Visualization and Inhibition of Mitochondria-Nuclear Translocation of Apoptosis Inducing Factor by a Graphene Oxide-DNA Nanosensor.

机构信息

College of Chemistry, Chemical Engineering and Materials Science, Collaborative Innovation Center of Functionalized Probes for Chemical Imaging in Universities of Shandong, Key Laboratory of Molecular and Nano Probes, Ministry of Education, Institute of Biomedical Sciences, Shandong Normal University , Jinan, Shandong 250014, P.R. China.

出版信息

Anal Chem. 2017 Apr 18;89(8):4642-4647. doi: 10.1021/acs.analchem.7b00221. Epub 2017 Apr 7.

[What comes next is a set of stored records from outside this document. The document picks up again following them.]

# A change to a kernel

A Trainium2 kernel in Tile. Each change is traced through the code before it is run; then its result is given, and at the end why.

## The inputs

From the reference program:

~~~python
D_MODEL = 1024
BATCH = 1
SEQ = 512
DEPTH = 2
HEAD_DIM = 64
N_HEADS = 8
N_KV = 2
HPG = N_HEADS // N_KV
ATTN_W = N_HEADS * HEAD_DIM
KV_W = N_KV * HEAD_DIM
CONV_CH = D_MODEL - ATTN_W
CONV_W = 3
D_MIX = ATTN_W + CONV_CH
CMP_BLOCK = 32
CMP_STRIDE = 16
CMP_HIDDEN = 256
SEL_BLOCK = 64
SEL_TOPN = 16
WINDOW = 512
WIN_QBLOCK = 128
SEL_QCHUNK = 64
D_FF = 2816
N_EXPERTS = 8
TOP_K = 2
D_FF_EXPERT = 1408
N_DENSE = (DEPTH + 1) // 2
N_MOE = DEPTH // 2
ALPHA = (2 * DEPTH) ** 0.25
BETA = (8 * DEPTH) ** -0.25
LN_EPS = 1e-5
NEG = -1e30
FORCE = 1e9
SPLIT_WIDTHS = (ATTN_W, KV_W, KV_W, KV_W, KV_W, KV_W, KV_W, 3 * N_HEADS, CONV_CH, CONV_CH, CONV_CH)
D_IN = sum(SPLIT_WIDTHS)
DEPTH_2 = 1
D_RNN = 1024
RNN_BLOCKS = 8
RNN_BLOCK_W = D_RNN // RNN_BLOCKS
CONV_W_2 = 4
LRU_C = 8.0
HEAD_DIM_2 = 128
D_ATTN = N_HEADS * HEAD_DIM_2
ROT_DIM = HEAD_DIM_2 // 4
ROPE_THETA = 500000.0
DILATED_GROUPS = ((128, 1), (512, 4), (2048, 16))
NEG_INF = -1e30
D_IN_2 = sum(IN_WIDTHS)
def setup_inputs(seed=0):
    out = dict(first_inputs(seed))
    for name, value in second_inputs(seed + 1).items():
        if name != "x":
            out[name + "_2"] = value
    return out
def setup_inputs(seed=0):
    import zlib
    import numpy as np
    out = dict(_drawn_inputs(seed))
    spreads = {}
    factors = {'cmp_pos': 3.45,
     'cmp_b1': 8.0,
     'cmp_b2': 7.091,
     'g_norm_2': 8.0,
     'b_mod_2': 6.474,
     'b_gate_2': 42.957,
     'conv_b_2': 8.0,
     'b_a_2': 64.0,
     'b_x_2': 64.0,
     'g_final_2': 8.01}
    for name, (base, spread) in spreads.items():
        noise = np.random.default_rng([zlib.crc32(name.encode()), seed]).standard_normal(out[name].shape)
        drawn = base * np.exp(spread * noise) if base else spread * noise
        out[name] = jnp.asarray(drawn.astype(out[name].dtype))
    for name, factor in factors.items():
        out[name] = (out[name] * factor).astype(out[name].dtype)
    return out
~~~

DOI:10.1021/acs.analchem.7b00221
PMID:28359155
Abstract

High concentrations of oxidized low density lipoprotein (oxLDL) induce aberrant apoptosis of vascular smooth muscle cells (VSMCs) in atherosclerotic plaques. This apoptosis cannot be blocked completely by the inhibition of caspase, and it eventually potentiates plaque disruption and risk for cardiovascular disease. Given the important role of apoptosis inducing factor (AIF) in caspase-independent apoptosis, here we develop an AIF-targeting nanosensor by the assembly of graphene oxide (GO) nanosheets and dye-labeled DNA hybrid structures. This nanosensor selectively localizes in the cytosol of VSMCs, where it exhibits a "turn-off" fluorescence signal. Under oxLDL stimuli, the release of AIF from mitochondria into cytosol liberates the DNA hybrid structures from the surface of GO and results in a "turn-on" fluorescence signal. This nanosensor is shown to possess rapid response, high sensitivity, and selectivity for AIF that enables real-time imaging of AIF translocation in VSMCs. Using this novel nanosensor, a better assessment of the apoptotic level of VSMCs and a more accurate evaluation of the extent of atherosclerotic lesions can be obtained. More importantly, the abundant binding between DNA hybrid structures and AIF inhibits the translocation of AIF into the nucleus and subsequent apoptosis in VSMCs. This inhibition may help stabilize plaque and reduce the risk of heart attack and stroke.

摘要

高浓度的氧化型低密度脂蛋白(oxLDL)可诱导动脉粥样硬化斑块中的血管平滑肌细胞(VSMCs)发生异常凋亡。这种凋亡不能被 caspase 的抑制完全阻断,最终会增强斑块破裂和心血管疾病的风险。鉴于凋亡诱导因子(AIF)在 caspase 非依赖性凋亡中的重要作用,我们通过组装氧化石墨烯(GO)纳米片和染料标记的 DNA 杂交结构,开发了一种针对 AIF 的纳米传感器。这种纳米传感器选择性地定位于 VSMCs 的细胞质中,在那里它表现出“关闭”的荧光信号。在 oxLDL 刺激下,AIF 从线粒体释放到细胞质中,使 DNA 杂交结构从 GO 表面释放出来,导致荧光信号“开启”。该纳米传感器具有快速响应、高灵敏度和对 AIF 的选择性,可实时成像 VSMCs 中的 AIF 易位。使用这种新型纳米传感器,可以更好地评估 VSMCs 的凋亡水平,并更准确地评估动脉粥样硬化病变的程度。更重要的是,DNA 杂交结构与 AIF 之间的大量结合抑制了 AIF 向细胞核的易位和随后在 VSMCs 中的凋亡。这种抑制可能有助于稳定斑块,降低心脏病发作和中风的风险。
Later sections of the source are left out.